• [Task item]: Your output is the line containing "out = dict(_drawn_inputs(seed))" plus every line after it in the listing, reproduced exactly.

• [Data for review]:

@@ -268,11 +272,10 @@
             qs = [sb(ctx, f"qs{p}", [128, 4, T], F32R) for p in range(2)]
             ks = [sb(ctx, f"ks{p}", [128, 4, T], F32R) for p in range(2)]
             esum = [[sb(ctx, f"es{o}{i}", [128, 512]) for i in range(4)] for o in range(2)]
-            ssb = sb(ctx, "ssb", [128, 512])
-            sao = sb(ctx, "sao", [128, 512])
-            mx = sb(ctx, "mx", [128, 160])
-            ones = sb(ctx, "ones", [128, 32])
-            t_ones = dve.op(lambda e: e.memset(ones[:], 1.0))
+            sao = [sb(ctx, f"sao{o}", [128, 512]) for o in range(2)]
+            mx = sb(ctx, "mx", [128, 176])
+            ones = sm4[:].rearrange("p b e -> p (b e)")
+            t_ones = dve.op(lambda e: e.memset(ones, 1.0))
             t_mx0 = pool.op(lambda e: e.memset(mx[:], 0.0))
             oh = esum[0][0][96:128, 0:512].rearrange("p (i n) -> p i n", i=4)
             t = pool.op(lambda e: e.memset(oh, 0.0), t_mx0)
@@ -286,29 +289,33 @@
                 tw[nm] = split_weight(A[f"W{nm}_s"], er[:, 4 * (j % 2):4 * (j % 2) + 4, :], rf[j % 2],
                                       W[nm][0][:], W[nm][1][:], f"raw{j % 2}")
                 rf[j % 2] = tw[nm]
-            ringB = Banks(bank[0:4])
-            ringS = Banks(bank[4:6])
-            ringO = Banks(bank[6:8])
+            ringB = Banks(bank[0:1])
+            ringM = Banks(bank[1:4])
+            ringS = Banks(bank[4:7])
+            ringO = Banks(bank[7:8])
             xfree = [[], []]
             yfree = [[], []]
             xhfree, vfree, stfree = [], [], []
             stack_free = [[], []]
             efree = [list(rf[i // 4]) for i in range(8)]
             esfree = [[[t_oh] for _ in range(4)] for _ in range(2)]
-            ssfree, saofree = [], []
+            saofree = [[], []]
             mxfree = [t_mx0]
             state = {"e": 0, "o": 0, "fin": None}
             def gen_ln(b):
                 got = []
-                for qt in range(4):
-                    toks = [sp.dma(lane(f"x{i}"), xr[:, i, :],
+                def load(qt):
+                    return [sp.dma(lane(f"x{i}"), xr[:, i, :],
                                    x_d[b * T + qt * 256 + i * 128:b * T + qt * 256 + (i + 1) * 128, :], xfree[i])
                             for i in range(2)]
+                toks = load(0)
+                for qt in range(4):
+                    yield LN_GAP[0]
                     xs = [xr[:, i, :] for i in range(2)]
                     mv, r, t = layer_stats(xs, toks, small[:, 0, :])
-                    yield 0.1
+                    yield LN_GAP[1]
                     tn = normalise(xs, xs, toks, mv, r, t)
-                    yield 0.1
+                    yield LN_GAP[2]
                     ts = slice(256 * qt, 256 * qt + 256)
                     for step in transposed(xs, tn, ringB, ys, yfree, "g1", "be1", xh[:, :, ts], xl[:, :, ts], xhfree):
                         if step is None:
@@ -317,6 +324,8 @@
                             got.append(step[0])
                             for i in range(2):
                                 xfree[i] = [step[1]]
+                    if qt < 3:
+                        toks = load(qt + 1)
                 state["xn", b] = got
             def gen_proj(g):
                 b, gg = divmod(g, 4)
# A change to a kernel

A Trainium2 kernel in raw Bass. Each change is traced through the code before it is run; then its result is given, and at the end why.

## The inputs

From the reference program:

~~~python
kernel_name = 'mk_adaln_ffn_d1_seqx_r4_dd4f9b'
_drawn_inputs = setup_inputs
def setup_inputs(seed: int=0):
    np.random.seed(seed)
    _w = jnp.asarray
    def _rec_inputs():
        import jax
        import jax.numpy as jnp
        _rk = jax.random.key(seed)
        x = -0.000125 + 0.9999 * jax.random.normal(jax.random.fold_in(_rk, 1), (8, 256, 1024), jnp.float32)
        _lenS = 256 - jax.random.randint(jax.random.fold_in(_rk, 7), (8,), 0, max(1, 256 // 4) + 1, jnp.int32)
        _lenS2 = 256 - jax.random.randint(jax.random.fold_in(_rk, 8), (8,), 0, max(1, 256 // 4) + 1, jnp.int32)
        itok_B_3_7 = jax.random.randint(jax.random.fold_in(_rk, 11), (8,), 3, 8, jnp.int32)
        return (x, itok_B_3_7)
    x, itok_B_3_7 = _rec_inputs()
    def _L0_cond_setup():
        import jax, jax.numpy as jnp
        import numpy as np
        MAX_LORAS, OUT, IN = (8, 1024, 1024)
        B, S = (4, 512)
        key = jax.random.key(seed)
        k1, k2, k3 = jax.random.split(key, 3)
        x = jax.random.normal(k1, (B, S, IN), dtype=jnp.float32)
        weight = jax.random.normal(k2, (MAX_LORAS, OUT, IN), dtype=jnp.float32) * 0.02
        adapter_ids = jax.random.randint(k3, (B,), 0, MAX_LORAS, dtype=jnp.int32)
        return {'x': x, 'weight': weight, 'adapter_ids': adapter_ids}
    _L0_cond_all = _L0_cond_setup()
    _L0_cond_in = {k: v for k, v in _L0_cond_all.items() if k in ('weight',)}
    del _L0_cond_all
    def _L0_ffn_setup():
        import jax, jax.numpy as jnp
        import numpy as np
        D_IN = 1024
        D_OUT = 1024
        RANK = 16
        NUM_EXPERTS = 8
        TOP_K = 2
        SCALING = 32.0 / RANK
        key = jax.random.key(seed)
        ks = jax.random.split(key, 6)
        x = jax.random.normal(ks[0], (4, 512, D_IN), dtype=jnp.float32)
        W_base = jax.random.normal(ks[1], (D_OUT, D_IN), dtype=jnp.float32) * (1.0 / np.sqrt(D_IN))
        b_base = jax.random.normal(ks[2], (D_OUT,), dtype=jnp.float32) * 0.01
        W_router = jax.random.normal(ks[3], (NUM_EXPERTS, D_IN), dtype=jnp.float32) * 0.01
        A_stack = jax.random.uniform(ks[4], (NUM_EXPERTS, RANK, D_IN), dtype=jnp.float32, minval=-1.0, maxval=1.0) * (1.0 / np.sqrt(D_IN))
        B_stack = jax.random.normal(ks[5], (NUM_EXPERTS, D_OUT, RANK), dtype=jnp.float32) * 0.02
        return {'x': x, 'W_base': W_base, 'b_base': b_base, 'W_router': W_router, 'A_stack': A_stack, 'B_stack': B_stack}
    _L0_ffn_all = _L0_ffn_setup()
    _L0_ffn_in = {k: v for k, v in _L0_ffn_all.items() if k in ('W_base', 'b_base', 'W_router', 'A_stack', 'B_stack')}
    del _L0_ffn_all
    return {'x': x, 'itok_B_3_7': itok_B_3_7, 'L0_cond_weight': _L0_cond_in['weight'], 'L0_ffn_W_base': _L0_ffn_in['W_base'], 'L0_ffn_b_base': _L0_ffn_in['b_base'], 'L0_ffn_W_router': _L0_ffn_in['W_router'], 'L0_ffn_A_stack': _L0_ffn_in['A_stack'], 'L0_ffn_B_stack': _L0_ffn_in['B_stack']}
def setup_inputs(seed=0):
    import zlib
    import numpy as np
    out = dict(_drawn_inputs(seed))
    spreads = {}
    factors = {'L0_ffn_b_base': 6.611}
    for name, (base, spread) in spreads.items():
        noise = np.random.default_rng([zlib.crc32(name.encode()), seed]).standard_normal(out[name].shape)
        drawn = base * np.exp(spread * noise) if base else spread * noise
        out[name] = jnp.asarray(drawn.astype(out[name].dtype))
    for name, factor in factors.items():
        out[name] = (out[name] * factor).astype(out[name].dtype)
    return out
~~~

• [Response below]:
    out = dict(_drawn_inputs(seed))
    spreads = {}
    factors = {'L0_ffn_b_base': 6.611}
    for name, (base, spread) in spreads.items():
        noise = np.random.default_rng([zlib.crc32(name.encode()), seed]).standard_normal(out[name].shape)
        drawn = base * np.exp(spread * noise) if base else spread * noise
        out[name] = jnp.asarray(drawn.astype(out[name].dtype))
    for name, factor in factors.items():
        out[name] = (out[name] * factor).astype(out[name].dtype)
    return out
~~~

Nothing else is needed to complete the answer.